Verlauf und Prognose
Der Verlauf des Guillain-Barré-Syndroms kann unterschiedlich sein, sodass es sowohl beim Verlauf als auch bei der Prognose keine genaue Leitlinie gibt. Wird das Syndrom früh behandelt, tritt meist innerhalb von Tagen oder Wochen Besserung ein. Ohne Behandlung dauert eine Heilung bei den meisten Betroffenen einige Monate. Etwa drei Prozent der Patientinnen und Patienten versterben an plötzlichen Komplikationen wie Atemlähmungen, Lungenembolien oder kardialen Arrhythmien.
Nach etwa zwei Monaten kommt das Fortschreiten der Erkrankung zum Stillstand. Klinische Verbesserung tritt ca. 2-4 Wochen nach Stillstand der Progression ein. 2/3 der Patienten haben residuale Symptome.
Das Guillain-Barré-Syndrom beeinflusst die Lebenserwartung nicht.
Chronisches Guillain-Barré-Syndrom vs. CIDP
Es ist wichtig, das akute GBS von der chronisch inflammatorischen demyelinisierenden Polyneuropathie (CIDP) zu unterscheiden.
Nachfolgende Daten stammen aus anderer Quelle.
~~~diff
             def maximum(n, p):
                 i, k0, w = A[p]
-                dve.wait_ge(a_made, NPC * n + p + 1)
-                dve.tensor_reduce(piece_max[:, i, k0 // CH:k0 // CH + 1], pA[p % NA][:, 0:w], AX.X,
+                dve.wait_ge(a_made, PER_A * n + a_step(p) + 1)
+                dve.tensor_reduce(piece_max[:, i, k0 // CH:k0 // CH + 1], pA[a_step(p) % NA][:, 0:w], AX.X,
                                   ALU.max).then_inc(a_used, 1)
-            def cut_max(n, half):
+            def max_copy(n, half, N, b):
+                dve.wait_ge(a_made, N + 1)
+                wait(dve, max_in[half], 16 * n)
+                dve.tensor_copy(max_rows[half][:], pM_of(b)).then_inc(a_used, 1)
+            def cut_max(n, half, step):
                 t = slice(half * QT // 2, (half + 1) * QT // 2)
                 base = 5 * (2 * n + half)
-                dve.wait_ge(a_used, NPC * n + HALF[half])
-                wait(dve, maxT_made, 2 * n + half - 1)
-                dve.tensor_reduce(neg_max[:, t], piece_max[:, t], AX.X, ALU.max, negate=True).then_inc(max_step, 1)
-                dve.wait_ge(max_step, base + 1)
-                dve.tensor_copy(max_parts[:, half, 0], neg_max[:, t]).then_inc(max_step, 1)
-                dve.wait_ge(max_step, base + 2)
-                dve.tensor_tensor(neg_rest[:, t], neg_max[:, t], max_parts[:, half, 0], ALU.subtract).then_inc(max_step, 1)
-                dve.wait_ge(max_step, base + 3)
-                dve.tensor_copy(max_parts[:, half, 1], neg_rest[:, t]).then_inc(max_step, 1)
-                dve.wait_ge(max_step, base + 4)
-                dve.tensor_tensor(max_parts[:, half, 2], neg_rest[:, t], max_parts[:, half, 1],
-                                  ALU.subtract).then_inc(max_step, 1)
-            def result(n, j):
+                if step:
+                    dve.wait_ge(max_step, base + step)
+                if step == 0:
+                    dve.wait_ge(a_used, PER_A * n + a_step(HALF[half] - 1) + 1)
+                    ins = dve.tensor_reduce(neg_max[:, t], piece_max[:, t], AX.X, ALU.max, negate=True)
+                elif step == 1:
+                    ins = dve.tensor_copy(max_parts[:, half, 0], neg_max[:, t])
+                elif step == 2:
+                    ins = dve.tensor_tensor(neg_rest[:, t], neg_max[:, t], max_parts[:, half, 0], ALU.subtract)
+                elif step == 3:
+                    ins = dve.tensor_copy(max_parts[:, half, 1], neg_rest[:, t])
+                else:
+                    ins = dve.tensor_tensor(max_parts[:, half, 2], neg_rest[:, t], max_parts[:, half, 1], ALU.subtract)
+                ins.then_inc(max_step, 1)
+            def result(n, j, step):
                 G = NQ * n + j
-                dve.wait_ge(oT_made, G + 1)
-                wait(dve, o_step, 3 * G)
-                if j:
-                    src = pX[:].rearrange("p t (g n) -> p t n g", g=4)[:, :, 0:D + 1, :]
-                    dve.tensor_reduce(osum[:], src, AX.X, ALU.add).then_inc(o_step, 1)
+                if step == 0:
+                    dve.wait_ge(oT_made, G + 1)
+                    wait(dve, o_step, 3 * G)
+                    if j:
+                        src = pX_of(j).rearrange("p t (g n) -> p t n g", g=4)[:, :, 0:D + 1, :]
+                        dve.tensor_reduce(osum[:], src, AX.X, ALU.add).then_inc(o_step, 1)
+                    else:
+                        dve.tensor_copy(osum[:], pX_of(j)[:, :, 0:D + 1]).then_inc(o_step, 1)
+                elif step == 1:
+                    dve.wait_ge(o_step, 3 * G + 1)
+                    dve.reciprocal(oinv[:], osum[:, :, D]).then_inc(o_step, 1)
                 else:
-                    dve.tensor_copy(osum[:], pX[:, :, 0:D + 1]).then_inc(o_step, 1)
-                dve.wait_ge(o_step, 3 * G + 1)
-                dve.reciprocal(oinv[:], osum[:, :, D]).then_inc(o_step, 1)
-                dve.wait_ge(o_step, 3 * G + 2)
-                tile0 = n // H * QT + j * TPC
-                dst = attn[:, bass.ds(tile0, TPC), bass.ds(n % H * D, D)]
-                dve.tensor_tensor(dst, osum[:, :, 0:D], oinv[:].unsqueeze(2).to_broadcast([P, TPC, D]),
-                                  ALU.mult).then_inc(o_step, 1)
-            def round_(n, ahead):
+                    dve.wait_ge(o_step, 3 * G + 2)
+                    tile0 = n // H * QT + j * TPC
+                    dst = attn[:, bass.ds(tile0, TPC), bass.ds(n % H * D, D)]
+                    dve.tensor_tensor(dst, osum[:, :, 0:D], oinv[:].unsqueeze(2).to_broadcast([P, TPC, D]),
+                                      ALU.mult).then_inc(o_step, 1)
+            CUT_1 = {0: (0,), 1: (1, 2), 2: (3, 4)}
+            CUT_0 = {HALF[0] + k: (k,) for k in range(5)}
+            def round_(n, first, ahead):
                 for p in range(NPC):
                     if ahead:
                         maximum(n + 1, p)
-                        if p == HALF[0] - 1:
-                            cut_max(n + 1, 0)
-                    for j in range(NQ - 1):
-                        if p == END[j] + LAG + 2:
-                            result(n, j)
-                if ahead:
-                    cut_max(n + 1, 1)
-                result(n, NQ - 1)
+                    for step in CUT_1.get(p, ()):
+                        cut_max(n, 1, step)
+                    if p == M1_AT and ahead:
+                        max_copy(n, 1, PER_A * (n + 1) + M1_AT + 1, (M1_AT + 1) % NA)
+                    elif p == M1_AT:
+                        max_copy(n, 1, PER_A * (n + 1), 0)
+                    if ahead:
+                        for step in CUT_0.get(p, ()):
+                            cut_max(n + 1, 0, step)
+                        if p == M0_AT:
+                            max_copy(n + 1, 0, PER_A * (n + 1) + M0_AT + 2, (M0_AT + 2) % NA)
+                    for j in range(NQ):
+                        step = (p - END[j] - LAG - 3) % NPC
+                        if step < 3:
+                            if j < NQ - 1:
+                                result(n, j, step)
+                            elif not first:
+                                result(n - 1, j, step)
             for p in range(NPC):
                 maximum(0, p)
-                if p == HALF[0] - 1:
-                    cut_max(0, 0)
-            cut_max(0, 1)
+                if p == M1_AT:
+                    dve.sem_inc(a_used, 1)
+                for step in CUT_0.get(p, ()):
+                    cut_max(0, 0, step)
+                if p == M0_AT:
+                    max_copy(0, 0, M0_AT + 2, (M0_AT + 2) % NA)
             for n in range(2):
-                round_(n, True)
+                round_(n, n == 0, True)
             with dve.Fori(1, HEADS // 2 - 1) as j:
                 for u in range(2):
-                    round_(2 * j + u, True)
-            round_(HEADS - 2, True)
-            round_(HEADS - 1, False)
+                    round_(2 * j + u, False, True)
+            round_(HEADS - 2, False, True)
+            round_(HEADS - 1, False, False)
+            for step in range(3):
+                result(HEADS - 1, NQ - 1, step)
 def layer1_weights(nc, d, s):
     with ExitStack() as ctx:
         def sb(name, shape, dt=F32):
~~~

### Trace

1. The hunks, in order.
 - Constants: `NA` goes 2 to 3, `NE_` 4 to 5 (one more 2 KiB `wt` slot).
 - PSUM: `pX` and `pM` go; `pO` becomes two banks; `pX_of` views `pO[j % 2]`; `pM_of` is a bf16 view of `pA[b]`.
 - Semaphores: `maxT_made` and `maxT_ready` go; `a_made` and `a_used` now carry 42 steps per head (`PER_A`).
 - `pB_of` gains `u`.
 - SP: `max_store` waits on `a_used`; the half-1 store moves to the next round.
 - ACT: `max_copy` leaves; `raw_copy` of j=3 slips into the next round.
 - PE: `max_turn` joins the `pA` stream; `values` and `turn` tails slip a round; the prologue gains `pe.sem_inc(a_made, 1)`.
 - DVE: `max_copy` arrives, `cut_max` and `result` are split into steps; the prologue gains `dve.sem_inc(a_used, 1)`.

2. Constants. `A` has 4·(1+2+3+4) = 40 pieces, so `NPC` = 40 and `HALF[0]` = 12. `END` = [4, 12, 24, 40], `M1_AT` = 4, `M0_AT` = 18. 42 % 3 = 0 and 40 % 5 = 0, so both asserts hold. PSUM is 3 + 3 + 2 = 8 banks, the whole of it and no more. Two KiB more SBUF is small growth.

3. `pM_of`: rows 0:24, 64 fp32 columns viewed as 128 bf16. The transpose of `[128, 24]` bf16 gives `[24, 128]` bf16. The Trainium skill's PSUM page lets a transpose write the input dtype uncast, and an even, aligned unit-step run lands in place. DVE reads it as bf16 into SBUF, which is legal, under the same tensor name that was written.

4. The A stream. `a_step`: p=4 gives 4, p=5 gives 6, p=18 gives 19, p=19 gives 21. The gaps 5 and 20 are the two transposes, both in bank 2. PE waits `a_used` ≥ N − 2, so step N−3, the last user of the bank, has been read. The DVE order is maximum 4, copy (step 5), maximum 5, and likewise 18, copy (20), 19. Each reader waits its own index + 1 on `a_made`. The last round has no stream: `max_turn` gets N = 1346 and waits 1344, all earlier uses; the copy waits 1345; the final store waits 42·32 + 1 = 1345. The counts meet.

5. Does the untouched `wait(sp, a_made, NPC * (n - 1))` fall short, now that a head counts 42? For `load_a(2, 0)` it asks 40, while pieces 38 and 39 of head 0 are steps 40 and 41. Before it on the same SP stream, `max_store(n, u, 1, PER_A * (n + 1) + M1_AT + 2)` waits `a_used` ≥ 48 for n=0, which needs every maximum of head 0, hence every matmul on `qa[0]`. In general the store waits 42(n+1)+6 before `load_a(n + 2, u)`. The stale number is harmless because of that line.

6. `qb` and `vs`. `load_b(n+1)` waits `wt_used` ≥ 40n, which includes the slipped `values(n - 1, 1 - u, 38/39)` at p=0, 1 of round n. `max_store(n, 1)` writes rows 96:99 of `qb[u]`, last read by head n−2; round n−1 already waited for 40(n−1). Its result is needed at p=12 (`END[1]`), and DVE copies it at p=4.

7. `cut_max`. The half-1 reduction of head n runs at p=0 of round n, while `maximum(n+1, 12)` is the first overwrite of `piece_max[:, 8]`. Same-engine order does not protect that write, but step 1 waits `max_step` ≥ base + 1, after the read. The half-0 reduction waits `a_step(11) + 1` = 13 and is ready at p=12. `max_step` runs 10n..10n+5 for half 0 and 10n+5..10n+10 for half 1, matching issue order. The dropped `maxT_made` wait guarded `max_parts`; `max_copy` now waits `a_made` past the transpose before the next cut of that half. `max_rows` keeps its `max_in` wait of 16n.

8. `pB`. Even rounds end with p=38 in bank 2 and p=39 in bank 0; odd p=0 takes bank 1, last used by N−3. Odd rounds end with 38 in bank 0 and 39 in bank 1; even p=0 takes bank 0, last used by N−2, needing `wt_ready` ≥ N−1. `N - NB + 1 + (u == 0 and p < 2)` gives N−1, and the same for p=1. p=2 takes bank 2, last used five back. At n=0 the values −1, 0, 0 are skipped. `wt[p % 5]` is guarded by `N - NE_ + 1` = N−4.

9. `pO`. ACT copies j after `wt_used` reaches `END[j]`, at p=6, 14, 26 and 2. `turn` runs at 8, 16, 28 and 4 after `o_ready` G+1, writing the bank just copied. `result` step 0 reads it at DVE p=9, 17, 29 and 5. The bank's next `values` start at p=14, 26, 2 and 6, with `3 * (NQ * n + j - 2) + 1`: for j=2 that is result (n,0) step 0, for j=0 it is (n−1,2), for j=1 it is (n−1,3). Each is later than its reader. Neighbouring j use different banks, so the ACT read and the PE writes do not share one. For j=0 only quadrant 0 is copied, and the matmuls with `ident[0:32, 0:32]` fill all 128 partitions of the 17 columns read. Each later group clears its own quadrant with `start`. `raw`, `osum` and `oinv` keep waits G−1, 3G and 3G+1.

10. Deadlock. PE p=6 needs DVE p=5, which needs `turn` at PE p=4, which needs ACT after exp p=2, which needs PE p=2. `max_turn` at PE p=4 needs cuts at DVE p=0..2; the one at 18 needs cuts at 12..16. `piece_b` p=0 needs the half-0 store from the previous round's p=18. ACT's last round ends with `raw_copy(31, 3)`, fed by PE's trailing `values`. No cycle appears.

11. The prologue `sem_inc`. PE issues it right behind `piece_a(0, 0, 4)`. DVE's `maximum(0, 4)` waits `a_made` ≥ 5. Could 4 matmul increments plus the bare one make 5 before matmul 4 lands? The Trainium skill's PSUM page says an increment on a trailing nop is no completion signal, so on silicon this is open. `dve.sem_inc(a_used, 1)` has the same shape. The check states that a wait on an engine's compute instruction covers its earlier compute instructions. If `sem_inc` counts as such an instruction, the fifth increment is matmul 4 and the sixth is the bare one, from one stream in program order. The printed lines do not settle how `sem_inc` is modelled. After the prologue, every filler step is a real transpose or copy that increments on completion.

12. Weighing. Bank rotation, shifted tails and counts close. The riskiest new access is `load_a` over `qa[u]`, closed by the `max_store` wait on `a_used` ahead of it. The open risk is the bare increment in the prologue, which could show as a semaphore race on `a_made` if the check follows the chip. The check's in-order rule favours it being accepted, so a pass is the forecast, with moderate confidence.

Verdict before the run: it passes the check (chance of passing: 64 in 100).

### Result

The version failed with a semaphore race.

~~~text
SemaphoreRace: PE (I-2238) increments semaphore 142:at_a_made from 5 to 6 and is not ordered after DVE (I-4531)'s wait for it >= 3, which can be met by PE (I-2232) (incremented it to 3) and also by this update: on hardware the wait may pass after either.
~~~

Während sich die Symptome des GBS typischerweise innerhalb von Wochen entwickeln und dann abklingen, schreiten die Symptome der CIDP über einen längeren Zeitraum (mehr als acht Wochen) fort. In einigen Fällen kann es schwierig sein, zwischen den beiden Erkrankungen zu unterscheiden, insbesondere da 13-18% der CIDP-Patienten einen akuten AIDP-ähnlichen Krankheitsbeginn haben können.